Model Overview
Meta-Llama-3-8B-Instruct is an 8 billion parameter instruction-tuned large language model developed by Meta, released on April 18, 2024. It is part of the Llama 3 family, which includes both 8B and 70B parameter models, optimized for dialogue use cases. The model employs an optimized transformer architecture and utilizes Grouped-Query Attention (GQA) for enhanced inference scalability. Training involved supervised fine-tuning (SFT) and reinforcement learning with human feedback (RLHF) to align with human preferences for helpfulness and safety.
Key Capabilities & Performance
- Instruction-tuned for Dialogue: Specifically optimized for assistant-like chat applications.
- Strong Benchmarks: Outperforms many open-source chat models on common industry benchmarks, including significant improvements over Llama 2 models across various categories like MMLU (68.4 vs 34.1 for Llama 2 7B), HumanEval (62.2 vs 7.9), and GSM-8K (79.6 vs 25.7).

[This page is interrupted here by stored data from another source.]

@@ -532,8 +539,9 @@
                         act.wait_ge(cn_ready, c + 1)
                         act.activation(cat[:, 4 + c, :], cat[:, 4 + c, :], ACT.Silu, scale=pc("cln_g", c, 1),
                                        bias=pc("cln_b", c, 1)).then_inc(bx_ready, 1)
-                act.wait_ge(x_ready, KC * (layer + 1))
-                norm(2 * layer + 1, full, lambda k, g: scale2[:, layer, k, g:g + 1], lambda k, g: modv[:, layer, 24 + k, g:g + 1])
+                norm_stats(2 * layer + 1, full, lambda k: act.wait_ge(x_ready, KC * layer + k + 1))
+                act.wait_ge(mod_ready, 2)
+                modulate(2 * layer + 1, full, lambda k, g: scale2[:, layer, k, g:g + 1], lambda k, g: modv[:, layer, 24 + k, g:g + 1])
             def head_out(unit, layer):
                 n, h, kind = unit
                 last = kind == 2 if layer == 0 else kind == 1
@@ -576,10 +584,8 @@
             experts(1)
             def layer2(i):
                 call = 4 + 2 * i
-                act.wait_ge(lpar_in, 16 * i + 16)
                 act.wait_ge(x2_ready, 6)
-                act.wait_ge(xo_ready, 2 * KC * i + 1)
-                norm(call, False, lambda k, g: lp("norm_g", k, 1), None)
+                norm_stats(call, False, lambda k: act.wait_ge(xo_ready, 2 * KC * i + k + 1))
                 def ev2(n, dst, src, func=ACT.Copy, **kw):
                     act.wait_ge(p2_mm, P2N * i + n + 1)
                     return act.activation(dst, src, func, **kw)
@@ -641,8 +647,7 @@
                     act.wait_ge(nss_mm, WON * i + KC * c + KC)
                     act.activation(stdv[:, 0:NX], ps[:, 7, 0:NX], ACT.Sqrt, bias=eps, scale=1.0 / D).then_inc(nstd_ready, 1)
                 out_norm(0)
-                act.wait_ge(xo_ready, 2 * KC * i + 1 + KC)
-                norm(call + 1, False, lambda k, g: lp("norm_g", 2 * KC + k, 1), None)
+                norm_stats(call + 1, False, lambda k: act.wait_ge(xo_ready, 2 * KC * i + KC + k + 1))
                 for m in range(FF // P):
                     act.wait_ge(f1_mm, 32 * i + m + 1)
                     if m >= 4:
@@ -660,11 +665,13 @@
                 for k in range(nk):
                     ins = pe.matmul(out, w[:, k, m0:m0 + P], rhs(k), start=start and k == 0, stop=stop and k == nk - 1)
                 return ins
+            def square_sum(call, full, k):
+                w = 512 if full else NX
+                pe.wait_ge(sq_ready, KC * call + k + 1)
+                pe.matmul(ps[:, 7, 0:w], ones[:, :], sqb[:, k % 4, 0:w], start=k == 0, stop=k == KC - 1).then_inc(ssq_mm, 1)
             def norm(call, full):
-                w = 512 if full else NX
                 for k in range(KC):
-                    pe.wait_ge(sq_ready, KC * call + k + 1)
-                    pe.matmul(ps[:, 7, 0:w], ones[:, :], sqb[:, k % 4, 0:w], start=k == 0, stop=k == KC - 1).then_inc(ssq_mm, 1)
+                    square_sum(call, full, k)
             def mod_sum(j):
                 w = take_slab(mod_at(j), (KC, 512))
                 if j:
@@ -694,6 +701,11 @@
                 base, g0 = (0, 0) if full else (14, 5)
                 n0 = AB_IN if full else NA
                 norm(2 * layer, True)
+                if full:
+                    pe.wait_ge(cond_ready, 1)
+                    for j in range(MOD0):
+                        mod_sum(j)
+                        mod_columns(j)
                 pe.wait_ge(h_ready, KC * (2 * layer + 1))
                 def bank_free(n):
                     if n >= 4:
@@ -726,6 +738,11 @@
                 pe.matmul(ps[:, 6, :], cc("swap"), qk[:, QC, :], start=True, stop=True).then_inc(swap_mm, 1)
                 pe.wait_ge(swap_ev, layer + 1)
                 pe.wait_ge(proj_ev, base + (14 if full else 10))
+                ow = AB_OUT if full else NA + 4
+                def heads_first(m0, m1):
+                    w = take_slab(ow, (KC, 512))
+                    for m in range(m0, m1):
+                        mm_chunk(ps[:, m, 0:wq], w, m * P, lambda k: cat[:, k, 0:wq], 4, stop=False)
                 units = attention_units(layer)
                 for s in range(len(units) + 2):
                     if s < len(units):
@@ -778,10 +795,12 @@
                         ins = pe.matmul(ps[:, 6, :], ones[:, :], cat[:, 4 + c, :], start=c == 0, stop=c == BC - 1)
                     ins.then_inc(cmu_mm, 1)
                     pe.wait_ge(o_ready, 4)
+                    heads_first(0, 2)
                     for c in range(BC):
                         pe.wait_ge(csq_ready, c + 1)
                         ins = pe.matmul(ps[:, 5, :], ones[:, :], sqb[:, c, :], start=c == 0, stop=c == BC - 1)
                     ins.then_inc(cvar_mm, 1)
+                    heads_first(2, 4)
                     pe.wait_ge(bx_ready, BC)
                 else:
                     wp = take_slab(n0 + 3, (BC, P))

- Extensive Training Data: Pretrained on over 15 trillion tokens of publicly available online data, with fine-tuning data including over 10 million human-annotated examples.
- Safety & Refusal Improvements: Features extensive red teaming, adversarial evaluations, and safety mitigations, with a focus on significantly reducing false refusals compared to Llama 2.
Intended Use Cases
- Assistant-like Chat: Ideal for conversational AI and dialogue systems in English.

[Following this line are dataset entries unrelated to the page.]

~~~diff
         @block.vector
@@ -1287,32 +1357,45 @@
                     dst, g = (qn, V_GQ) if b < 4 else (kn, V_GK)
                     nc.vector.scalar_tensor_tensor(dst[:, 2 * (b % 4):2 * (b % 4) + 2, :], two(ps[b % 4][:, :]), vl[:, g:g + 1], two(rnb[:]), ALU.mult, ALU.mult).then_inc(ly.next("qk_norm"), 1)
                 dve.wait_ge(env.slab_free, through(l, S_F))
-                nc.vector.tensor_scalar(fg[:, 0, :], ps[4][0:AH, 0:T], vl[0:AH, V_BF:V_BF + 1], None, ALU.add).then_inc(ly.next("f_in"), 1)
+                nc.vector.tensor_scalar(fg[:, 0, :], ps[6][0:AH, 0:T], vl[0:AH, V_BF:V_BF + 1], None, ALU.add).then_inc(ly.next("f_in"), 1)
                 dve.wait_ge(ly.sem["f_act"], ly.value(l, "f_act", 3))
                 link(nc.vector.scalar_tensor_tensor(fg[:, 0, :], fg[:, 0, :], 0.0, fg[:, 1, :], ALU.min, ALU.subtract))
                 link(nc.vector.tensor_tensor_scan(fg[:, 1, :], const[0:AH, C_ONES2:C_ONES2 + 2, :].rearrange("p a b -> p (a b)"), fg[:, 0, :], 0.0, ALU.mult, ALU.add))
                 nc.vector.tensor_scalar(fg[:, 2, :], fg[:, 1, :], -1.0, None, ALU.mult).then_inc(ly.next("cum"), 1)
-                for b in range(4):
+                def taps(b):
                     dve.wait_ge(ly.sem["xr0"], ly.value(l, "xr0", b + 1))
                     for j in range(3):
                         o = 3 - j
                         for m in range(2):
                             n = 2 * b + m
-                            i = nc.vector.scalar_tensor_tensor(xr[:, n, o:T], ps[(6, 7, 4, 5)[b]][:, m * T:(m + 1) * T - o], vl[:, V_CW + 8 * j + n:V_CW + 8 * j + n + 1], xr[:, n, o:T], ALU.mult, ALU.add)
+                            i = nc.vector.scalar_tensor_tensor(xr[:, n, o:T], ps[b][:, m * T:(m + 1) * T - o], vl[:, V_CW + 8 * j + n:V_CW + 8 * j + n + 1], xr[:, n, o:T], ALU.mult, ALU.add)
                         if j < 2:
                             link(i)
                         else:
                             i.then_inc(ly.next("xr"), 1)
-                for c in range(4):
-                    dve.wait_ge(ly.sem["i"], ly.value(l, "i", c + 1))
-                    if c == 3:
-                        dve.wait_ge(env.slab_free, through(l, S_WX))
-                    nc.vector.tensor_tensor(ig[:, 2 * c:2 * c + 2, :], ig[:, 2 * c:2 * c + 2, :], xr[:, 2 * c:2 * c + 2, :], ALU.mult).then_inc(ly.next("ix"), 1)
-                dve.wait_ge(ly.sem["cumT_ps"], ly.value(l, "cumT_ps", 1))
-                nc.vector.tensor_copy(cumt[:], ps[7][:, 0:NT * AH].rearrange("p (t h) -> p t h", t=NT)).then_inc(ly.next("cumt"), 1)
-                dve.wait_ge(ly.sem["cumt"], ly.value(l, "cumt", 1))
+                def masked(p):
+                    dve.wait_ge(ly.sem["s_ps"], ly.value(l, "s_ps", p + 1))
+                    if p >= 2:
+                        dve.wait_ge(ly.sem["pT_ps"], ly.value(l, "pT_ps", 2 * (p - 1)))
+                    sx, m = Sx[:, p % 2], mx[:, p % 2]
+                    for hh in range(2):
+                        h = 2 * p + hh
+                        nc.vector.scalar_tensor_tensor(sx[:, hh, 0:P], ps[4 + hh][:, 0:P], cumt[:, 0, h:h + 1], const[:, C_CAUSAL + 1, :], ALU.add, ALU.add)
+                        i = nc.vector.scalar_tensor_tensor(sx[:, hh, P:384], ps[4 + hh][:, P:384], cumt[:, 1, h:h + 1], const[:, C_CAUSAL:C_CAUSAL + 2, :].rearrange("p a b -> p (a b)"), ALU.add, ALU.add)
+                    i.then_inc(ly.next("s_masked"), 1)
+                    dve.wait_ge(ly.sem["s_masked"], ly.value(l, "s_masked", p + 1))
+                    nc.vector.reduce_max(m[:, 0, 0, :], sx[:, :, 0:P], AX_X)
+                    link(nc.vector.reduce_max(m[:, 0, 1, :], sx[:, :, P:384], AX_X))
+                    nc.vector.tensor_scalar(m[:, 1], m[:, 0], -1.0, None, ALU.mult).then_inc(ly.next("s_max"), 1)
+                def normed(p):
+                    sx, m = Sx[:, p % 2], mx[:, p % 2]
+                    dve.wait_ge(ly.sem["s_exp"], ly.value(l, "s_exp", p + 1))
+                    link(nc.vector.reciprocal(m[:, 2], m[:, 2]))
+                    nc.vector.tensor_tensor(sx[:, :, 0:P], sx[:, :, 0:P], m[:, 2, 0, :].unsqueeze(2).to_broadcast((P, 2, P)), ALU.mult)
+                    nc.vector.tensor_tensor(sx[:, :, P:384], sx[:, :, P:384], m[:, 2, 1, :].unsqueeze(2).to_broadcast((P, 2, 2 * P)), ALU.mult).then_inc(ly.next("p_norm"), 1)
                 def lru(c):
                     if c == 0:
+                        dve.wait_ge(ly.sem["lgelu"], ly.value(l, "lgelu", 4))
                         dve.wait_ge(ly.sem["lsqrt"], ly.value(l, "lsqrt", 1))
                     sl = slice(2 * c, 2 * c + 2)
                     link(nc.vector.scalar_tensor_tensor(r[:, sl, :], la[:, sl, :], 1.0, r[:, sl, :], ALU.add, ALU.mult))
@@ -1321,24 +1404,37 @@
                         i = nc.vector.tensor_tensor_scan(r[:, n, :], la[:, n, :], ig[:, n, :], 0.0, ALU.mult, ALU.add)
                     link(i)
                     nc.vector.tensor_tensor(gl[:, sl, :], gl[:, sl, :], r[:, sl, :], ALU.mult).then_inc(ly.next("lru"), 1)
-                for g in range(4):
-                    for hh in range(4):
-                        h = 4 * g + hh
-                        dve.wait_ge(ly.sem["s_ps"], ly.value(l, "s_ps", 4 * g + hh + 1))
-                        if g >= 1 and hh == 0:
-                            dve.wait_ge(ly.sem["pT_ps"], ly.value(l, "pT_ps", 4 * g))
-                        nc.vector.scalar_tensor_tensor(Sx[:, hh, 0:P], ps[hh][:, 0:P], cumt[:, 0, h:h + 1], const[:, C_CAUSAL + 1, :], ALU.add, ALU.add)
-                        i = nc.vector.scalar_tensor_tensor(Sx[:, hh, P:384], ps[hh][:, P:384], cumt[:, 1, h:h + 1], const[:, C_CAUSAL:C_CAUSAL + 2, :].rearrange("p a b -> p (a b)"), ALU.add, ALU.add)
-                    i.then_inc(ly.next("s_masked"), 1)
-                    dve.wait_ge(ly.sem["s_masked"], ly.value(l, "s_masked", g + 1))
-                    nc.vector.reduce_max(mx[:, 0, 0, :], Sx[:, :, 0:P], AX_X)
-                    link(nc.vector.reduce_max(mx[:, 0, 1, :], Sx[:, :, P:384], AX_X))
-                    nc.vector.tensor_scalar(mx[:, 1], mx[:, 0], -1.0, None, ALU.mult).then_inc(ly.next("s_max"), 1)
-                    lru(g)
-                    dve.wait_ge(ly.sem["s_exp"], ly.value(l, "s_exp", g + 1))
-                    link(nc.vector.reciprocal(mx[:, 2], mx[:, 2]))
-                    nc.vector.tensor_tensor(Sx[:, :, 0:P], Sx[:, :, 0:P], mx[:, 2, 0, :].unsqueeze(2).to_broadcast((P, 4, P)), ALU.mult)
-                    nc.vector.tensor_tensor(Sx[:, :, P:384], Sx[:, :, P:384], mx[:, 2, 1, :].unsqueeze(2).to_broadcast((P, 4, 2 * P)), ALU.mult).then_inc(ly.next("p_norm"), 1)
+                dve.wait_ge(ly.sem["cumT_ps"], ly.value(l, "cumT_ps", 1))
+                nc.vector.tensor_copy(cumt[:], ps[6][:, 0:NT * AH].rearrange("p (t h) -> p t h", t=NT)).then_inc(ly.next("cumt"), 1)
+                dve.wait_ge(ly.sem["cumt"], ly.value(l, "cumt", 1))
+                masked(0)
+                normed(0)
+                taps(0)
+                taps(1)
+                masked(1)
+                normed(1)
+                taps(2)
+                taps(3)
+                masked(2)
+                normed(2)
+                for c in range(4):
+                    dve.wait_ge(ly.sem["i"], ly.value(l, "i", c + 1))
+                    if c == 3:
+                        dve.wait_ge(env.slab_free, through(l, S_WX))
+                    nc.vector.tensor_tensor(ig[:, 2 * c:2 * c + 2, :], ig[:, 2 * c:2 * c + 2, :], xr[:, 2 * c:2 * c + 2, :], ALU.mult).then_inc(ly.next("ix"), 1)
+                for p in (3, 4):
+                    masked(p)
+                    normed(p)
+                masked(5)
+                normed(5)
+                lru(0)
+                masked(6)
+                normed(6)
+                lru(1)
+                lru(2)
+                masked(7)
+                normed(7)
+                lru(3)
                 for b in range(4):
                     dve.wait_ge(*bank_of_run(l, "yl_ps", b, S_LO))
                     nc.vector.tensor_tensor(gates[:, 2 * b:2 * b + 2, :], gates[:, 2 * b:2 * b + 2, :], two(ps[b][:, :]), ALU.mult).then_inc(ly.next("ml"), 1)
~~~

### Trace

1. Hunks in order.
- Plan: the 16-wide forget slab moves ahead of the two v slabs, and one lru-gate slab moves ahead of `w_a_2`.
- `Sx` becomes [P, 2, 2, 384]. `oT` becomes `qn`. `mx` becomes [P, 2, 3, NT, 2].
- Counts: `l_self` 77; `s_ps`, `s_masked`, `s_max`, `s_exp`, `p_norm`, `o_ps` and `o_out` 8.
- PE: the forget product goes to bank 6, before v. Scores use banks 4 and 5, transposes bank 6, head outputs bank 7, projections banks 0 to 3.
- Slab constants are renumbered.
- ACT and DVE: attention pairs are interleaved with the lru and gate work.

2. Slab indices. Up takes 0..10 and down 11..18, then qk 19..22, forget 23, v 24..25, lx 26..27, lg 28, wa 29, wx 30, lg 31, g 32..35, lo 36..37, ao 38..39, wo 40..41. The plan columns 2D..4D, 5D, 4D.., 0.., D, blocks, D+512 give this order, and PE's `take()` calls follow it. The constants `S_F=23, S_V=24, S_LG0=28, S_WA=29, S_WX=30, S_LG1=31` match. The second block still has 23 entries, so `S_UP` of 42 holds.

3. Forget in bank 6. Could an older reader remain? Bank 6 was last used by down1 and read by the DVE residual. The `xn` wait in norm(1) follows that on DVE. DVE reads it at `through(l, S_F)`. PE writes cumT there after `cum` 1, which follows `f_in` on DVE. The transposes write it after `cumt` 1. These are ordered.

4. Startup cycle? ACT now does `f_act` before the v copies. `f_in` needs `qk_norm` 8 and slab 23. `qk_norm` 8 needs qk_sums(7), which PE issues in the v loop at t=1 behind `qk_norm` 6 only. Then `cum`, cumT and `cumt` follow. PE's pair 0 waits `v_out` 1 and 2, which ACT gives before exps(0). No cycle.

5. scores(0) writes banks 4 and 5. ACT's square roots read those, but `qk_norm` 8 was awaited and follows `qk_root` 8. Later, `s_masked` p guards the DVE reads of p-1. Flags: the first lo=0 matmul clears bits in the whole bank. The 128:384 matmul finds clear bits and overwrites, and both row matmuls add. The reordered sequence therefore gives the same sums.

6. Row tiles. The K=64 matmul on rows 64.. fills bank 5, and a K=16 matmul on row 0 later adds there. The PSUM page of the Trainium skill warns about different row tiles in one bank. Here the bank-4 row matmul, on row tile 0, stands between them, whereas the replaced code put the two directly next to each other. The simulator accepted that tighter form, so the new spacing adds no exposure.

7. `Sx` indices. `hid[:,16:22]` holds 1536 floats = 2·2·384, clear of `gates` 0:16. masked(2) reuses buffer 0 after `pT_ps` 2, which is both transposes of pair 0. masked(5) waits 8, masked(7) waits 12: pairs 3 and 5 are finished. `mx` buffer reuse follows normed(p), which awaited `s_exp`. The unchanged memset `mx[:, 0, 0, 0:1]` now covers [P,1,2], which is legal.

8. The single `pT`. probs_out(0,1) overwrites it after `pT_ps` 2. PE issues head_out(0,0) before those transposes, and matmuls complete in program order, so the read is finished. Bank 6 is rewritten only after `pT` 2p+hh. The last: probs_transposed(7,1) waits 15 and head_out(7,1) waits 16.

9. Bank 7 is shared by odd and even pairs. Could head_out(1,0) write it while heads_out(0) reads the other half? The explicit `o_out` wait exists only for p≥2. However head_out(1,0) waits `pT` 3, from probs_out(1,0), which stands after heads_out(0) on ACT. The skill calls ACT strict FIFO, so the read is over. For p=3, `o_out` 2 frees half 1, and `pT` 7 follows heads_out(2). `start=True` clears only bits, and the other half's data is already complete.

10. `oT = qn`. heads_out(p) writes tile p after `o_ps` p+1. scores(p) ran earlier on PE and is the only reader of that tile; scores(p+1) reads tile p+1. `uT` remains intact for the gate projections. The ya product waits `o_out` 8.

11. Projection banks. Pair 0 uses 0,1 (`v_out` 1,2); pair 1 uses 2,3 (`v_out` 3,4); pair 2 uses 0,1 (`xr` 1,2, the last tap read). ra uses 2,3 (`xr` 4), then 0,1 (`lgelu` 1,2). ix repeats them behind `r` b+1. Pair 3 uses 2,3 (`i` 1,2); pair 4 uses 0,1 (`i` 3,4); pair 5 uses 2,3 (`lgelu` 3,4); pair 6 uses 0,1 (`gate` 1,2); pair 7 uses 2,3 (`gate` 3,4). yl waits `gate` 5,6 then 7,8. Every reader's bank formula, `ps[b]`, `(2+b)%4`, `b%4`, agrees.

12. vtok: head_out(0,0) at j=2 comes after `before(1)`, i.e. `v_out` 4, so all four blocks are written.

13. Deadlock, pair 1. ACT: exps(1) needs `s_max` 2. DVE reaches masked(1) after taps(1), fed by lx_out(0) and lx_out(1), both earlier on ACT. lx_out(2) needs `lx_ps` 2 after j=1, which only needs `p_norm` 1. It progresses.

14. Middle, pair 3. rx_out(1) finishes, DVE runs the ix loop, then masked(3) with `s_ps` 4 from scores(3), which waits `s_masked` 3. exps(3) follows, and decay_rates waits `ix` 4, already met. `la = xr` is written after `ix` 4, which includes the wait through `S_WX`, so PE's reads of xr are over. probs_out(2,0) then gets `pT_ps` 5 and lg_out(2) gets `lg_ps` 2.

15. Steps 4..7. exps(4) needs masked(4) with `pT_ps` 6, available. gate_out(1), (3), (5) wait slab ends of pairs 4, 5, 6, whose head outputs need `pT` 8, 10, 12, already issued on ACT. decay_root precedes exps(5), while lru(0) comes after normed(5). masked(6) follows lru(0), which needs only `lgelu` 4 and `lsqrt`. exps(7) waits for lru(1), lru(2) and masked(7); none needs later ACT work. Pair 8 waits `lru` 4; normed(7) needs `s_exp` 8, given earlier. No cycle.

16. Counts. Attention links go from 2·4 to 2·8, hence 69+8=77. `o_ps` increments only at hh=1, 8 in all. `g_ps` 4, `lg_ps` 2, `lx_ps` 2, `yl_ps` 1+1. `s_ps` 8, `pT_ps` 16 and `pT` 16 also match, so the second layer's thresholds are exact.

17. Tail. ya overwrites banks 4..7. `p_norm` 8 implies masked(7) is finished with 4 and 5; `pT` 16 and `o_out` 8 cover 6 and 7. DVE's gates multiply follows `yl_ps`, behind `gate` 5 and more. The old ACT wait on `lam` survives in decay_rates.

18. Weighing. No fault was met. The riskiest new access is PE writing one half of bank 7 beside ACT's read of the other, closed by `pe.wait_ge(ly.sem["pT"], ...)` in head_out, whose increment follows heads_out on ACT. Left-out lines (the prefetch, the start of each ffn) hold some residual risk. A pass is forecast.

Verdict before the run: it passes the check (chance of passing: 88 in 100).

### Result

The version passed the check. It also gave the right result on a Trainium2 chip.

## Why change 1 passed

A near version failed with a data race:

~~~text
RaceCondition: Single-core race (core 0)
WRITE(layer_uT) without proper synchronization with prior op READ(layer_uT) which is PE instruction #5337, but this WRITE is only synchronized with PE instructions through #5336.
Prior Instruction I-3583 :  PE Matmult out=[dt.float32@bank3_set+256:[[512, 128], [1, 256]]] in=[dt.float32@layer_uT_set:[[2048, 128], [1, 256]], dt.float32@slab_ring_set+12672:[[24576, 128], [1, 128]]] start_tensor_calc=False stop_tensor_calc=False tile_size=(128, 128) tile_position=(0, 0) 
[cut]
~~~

- Research and Commercial Applications: Suitable for a wide range of natural language generation tasks, with developers encouraged to fine-tune for specific needs.

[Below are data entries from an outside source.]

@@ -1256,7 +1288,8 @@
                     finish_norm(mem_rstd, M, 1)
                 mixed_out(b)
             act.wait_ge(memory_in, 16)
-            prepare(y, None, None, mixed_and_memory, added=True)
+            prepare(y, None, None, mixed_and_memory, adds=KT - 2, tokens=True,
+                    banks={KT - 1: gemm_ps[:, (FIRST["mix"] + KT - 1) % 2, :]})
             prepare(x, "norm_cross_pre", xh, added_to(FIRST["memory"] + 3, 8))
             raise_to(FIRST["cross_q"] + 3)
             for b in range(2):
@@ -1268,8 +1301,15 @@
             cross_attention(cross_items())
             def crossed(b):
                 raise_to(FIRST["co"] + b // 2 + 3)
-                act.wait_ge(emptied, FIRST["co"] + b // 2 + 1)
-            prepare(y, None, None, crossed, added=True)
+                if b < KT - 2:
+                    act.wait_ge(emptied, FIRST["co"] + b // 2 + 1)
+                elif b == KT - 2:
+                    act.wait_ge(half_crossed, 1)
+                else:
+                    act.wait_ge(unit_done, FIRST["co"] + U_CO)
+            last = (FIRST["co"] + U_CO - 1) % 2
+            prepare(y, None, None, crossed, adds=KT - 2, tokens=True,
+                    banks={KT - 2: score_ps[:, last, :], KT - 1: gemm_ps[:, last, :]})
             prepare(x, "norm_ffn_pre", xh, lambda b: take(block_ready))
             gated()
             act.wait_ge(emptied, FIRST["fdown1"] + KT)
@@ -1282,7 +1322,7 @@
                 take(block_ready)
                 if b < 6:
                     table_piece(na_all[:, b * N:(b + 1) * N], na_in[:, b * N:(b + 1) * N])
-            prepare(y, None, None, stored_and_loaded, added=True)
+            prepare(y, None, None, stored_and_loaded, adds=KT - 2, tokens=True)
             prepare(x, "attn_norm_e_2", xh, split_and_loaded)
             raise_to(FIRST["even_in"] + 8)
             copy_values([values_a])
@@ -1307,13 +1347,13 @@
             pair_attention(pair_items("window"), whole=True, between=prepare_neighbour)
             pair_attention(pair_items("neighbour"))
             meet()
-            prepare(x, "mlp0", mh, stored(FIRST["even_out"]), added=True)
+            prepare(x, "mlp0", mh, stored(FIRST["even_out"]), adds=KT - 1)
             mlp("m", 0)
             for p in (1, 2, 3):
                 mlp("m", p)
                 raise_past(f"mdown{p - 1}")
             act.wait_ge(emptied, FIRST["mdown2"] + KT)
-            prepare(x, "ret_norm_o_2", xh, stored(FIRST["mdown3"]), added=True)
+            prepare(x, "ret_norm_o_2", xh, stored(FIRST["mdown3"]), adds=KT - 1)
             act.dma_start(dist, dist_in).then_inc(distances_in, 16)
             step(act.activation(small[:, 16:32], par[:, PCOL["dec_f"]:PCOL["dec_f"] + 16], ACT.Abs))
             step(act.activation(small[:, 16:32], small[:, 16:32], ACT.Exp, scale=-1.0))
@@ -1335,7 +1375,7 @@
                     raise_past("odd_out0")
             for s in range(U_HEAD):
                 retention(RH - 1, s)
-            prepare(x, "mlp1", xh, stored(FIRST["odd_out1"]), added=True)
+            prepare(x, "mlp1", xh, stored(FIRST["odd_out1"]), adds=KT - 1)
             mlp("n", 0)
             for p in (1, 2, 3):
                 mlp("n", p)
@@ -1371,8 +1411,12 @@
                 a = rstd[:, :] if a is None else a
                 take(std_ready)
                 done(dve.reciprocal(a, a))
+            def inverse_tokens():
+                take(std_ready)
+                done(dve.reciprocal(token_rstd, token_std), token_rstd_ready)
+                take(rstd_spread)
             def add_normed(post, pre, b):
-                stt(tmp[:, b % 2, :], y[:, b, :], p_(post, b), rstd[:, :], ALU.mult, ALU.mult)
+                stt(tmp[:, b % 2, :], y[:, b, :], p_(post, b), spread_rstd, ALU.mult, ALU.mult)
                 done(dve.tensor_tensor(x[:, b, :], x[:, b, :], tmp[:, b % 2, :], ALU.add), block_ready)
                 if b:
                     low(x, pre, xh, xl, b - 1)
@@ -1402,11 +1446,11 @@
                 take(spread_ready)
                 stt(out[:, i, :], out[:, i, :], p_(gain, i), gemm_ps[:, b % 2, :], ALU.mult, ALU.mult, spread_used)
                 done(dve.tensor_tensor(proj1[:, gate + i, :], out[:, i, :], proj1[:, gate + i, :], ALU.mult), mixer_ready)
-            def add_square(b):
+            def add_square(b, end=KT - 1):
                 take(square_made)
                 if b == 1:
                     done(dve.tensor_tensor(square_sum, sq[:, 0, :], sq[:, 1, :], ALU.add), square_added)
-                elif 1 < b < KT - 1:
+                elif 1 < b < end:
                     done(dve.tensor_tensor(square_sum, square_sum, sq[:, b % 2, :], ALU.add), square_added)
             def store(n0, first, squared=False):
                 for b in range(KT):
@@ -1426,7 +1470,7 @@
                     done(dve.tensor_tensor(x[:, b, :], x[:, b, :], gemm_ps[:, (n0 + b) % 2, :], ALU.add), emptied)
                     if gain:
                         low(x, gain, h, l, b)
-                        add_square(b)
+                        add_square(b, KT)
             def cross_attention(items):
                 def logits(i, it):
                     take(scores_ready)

Limitations & Responsible Use
- English-centric: Primarily intended for use in English, though fine-tuning for other languages is permissible under license.
- Static Model: Trained on an offline dataset; future versions will incorporate community feedback for safety improvements.
- Safety Considerations: Developers must implement additional safety best practices and tools (like Meta Llama Guard 2 and Code Shield) to tailor safety levels for specific applications, as residual risks may remain.